Energy flow in an Ecosystem Trophic Levels

Energy Flow in an Ecosystem

All living things need energy. Some biotic factors get their energy from the sun, while some eat other biotic factors. As a result energy is always flowing in ecosystems. This flow of energy can be represented with food chains and food webs. For most ecosystems, the ultimate energy source is the sun. As you move from one organism to another you move up trophic levels.  For example, moving from a plant to an animal would be an example of moving up a trophic level.

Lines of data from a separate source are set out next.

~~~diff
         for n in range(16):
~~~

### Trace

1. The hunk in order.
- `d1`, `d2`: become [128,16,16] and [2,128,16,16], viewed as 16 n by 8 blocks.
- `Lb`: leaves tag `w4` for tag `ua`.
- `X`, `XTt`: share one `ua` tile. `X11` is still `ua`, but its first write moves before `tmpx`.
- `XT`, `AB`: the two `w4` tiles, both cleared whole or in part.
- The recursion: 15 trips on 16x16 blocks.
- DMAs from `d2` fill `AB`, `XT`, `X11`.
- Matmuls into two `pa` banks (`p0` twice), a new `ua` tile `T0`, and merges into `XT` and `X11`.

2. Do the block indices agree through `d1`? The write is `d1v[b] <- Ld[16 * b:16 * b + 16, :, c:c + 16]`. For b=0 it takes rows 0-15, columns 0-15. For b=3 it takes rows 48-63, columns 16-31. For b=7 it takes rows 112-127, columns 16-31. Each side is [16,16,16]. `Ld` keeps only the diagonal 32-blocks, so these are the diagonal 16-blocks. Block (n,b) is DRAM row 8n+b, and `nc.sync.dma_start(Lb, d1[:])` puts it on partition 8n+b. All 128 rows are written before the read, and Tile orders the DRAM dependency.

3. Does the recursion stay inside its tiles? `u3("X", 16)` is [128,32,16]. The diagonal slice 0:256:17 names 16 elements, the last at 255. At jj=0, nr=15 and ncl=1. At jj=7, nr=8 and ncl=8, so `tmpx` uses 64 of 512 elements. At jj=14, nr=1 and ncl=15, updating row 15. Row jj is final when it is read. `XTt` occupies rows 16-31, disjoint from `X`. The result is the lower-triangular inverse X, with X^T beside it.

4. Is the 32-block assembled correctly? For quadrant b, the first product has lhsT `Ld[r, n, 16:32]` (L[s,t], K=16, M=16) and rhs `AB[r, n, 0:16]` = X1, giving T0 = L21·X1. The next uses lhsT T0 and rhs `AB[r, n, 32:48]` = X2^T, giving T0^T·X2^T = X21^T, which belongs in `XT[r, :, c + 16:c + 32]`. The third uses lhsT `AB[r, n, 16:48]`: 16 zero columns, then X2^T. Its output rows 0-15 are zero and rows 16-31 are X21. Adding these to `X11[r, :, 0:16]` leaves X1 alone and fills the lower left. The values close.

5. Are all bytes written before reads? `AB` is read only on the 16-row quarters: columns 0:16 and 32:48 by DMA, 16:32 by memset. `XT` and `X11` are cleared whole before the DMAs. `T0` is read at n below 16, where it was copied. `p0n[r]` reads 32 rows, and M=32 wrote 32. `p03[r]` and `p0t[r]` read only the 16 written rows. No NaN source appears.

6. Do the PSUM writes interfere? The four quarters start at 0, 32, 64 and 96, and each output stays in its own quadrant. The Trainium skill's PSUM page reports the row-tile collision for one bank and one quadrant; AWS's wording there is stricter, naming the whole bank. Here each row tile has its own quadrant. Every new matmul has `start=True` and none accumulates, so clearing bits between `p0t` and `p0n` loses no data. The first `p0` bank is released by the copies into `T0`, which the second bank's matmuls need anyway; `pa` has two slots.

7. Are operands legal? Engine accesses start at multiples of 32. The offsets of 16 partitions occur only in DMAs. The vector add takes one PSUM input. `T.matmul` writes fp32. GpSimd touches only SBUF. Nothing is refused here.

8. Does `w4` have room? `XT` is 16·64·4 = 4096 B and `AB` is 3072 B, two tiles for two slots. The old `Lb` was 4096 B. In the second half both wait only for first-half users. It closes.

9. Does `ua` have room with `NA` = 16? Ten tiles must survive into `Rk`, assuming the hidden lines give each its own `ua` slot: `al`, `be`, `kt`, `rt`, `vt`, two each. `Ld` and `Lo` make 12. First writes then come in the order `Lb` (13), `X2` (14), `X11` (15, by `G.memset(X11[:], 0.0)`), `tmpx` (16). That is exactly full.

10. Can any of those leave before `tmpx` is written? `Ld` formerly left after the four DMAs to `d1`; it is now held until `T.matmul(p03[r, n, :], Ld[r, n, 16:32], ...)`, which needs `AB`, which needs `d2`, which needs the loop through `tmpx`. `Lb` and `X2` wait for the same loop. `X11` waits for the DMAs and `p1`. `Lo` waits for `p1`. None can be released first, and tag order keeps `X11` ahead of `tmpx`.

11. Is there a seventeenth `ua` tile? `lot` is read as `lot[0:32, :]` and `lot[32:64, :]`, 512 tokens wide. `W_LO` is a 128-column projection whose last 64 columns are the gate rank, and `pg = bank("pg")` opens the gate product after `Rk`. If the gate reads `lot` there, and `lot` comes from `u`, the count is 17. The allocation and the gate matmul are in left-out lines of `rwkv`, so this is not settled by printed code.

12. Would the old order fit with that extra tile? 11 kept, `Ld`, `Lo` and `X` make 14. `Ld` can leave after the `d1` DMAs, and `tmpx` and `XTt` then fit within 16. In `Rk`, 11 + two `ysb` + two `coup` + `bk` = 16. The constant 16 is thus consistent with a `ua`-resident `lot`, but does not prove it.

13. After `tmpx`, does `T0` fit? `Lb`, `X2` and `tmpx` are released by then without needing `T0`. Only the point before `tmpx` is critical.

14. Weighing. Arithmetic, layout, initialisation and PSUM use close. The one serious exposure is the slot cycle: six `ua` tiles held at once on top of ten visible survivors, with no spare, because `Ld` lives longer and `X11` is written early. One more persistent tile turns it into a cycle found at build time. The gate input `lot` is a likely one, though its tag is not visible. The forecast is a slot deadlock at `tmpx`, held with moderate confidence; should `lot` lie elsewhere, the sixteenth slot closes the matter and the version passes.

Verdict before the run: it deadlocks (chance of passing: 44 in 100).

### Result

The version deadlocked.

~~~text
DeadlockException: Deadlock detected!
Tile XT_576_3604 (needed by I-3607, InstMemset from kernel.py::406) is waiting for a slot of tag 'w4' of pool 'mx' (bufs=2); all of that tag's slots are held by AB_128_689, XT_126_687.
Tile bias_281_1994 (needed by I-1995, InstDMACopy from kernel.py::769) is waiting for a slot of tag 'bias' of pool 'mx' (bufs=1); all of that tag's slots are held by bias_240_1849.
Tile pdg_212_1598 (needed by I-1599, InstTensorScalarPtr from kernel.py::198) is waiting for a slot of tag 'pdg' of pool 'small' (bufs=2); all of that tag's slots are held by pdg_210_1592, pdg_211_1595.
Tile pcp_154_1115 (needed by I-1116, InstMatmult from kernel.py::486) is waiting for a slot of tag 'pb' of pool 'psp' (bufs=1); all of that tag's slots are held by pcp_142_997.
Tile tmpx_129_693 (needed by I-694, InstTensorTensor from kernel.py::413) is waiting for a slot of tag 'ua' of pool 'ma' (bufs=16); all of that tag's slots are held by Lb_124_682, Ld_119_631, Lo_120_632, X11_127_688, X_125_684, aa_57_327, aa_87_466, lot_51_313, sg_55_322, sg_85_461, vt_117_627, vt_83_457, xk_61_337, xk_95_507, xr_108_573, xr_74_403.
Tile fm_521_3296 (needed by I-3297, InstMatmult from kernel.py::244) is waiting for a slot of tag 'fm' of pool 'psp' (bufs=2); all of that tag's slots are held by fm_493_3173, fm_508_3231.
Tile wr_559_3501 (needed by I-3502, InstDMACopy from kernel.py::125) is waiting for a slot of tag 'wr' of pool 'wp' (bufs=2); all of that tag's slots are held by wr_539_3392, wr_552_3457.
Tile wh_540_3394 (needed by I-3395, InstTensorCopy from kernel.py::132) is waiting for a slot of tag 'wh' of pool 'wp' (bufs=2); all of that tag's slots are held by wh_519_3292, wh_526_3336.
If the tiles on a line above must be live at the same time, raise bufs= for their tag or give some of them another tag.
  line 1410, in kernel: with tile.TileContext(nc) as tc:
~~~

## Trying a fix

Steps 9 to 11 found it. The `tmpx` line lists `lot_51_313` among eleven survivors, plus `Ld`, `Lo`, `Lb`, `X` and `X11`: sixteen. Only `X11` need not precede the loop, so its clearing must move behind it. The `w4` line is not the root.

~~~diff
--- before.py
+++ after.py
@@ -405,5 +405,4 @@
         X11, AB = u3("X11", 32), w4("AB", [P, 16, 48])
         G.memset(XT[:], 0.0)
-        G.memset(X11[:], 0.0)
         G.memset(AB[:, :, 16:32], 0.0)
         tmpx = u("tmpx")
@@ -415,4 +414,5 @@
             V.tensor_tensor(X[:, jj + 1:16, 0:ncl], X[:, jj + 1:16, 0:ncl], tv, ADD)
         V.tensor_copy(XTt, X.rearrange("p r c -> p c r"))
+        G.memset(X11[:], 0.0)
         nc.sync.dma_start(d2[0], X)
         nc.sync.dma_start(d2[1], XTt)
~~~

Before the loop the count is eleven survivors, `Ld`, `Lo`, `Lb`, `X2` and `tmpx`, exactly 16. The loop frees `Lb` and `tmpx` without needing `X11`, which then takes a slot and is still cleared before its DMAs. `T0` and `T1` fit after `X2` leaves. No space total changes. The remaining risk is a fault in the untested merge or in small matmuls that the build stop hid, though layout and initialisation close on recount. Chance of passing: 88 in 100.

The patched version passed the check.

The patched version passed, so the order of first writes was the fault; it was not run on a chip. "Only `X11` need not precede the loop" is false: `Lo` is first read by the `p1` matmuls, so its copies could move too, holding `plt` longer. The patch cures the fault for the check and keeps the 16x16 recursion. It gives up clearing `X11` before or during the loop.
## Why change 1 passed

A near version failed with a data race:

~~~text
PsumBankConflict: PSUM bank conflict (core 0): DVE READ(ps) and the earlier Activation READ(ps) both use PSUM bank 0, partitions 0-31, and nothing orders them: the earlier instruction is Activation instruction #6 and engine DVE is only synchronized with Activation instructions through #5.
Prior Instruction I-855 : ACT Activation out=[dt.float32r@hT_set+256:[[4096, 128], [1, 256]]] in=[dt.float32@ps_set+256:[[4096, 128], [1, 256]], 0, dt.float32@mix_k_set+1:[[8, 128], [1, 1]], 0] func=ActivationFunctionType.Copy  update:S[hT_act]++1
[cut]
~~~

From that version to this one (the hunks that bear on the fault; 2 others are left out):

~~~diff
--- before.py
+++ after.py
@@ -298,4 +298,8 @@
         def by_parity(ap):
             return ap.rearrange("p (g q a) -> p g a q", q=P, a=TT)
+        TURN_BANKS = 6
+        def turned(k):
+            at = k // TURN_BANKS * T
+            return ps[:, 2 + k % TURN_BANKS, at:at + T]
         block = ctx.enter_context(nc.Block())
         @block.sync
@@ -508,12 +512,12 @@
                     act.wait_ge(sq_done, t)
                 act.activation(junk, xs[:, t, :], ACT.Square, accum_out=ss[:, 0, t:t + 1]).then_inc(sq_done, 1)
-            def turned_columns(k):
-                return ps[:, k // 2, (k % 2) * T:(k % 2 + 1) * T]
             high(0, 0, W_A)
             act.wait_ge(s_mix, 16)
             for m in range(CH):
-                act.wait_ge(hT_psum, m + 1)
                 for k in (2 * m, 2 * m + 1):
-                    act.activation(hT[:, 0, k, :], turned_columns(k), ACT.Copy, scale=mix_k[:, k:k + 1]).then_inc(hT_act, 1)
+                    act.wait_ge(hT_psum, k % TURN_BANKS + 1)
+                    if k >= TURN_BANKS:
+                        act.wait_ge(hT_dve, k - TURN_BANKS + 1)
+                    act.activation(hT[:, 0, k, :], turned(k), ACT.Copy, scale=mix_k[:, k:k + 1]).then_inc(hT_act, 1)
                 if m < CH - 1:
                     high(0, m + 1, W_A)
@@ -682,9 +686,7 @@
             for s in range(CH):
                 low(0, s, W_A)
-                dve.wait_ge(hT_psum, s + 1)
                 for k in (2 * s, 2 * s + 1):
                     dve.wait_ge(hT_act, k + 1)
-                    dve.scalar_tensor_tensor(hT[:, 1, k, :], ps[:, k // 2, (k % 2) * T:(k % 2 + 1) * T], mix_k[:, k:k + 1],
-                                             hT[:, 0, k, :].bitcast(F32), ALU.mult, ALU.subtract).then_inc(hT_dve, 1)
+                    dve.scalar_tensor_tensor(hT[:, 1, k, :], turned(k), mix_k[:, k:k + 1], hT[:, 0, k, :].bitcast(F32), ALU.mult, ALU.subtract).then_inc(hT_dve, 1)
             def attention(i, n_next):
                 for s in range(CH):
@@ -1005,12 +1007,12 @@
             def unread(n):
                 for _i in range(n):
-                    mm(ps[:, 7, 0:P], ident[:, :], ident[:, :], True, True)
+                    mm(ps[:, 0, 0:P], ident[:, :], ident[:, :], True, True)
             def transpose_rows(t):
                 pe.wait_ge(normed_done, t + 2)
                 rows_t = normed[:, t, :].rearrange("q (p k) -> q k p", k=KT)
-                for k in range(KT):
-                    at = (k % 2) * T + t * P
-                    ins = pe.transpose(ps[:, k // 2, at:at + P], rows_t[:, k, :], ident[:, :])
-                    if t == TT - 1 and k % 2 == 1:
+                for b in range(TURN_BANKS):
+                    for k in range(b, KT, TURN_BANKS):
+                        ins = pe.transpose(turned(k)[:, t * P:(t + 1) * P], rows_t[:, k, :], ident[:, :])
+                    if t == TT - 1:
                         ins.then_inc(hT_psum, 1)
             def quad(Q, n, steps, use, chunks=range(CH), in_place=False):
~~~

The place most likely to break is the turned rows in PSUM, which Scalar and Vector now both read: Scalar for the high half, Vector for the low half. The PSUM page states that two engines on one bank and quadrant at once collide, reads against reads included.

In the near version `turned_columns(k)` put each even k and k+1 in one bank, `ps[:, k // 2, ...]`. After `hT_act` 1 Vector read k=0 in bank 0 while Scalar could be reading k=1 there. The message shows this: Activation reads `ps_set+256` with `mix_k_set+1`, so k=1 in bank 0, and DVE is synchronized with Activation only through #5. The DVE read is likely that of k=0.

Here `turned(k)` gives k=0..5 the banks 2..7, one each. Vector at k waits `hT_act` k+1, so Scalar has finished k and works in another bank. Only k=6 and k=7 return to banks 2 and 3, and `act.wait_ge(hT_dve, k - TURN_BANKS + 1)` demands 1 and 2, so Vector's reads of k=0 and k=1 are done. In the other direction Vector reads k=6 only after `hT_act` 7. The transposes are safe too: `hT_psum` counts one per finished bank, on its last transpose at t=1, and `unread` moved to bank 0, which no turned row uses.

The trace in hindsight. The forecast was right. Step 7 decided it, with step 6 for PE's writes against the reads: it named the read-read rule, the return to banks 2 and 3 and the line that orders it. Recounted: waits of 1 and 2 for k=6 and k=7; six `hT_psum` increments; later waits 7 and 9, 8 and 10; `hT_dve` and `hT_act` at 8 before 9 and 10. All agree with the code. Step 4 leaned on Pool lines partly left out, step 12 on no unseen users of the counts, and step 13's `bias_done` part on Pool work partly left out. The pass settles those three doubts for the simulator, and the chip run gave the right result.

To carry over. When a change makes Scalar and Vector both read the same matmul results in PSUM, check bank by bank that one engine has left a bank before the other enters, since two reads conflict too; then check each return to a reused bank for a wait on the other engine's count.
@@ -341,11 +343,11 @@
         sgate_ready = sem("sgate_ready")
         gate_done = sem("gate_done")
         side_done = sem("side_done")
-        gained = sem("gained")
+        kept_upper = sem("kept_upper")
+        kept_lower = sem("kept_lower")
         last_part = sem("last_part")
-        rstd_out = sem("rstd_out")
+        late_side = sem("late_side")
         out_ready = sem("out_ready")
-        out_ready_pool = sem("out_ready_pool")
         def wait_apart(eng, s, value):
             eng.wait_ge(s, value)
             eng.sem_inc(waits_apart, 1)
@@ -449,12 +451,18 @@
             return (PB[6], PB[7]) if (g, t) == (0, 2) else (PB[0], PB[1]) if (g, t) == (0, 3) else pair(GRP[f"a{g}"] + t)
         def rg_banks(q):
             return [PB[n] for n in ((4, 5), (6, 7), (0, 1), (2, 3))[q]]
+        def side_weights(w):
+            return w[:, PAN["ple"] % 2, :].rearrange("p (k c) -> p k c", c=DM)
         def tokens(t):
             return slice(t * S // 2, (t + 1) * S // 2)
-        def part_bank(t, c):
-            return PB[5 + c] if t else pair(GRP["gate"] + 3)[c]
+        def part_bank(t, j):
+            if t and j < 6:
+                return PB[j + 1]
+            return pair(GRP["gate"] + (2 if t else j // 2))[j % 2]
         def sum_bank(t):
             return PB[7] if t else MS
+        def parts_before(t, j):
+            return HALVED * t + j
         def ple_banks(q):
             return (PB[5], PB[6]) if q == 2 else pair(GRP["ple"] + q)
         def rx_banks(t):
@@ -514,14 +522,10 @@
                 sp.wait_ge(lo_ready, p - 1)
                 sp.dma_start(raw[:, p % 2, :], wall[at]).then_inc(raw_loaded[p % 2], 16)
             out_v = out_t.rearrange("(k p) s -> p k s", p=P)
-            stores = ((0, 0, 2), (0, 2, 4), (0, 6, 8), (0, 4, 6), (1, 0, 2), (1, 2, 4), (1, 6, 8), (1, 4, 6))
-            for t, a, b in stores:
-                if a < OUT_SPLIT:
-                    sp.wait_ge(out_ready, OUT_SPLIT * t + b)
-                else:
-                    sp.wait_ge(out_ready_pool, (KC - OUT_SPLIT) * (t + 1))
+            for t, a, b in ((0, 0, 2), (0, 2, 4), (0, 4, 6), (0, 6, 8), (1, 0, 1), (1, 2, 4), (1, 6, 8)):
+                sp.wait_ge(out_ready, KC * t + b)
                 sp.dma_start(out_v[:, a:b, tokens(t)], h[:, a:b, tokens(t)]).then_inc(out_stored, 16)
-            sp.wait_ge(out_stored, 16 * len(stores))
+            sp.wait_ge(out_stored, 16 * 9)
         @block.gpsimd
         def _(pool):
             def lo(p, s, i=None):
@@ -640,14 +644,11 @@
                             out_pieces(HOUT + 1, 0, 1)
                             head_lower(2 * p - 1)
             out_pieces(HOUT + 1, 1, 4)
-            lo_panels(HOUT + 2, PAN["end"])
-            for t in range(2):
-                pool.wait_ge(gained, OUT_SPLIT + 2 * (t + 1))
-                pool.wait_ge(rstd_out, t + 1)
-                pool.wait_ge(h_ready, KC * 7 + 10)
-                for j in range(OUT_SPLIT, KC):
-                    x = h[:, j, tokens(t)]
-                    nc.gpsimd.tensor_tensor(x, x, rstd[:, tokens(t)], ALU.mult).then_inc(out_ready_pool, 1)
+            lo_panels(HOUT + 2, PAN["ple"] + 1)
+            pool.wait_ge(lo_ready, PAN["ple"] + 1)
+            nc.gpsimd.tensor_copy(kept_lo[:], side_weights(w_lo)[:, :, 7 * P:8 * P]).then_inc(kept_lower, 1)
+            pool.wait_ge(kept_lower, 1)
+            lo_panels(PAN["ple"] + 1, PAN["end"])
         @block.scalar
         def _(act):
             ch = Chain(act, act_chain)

Let’s take a look at trophic levels.


Producers are organisms that use photosynthesis to create their energy from sunlight. They are the first trophic level in the food chain. Plants and algae are examples of producers.


Consumers are organisms that cannot produce their energy and must eat other organisms to obtain energy. Consumers are divided into different trophic levels based on their position in the food chain:

  • Primary Consumers: These are organisms that eat producers. They are the second trophic level in the food chain. Grasshoppers and rabbits are examples of primary consumers.
  • Secondary Consumers: These are organisms that eat primary consumers. They are the third trophic level in the food chain. Snakes and birds are examples of secondary consumers.
  • Tertiary Consumers: These are organisms that eat secondary consumers. They are the fourth trophic level in the food chain. Wolves and bears are examples of tertiary consumers.
trophic levels

As you move from one trophic level to another you lose roughly 90 percent of the energy.

This is known as the 10 percent rule.

For example, if you start with 1000 Joules and a grasshopper eats the plants only 10 Joules will be transferred, and if a bird eats the insect only 1 Joule will be transferred.

Where does this energy go? 

 The energy flow in an ecosystem follows the laws of thermodynamics.

The first law states that energy cannot be created or destroyed in an isolated system however it can be converted from one form to another.

The second law states that this energy conversion is never completely efficient.

As a result, most energy is lost as heat.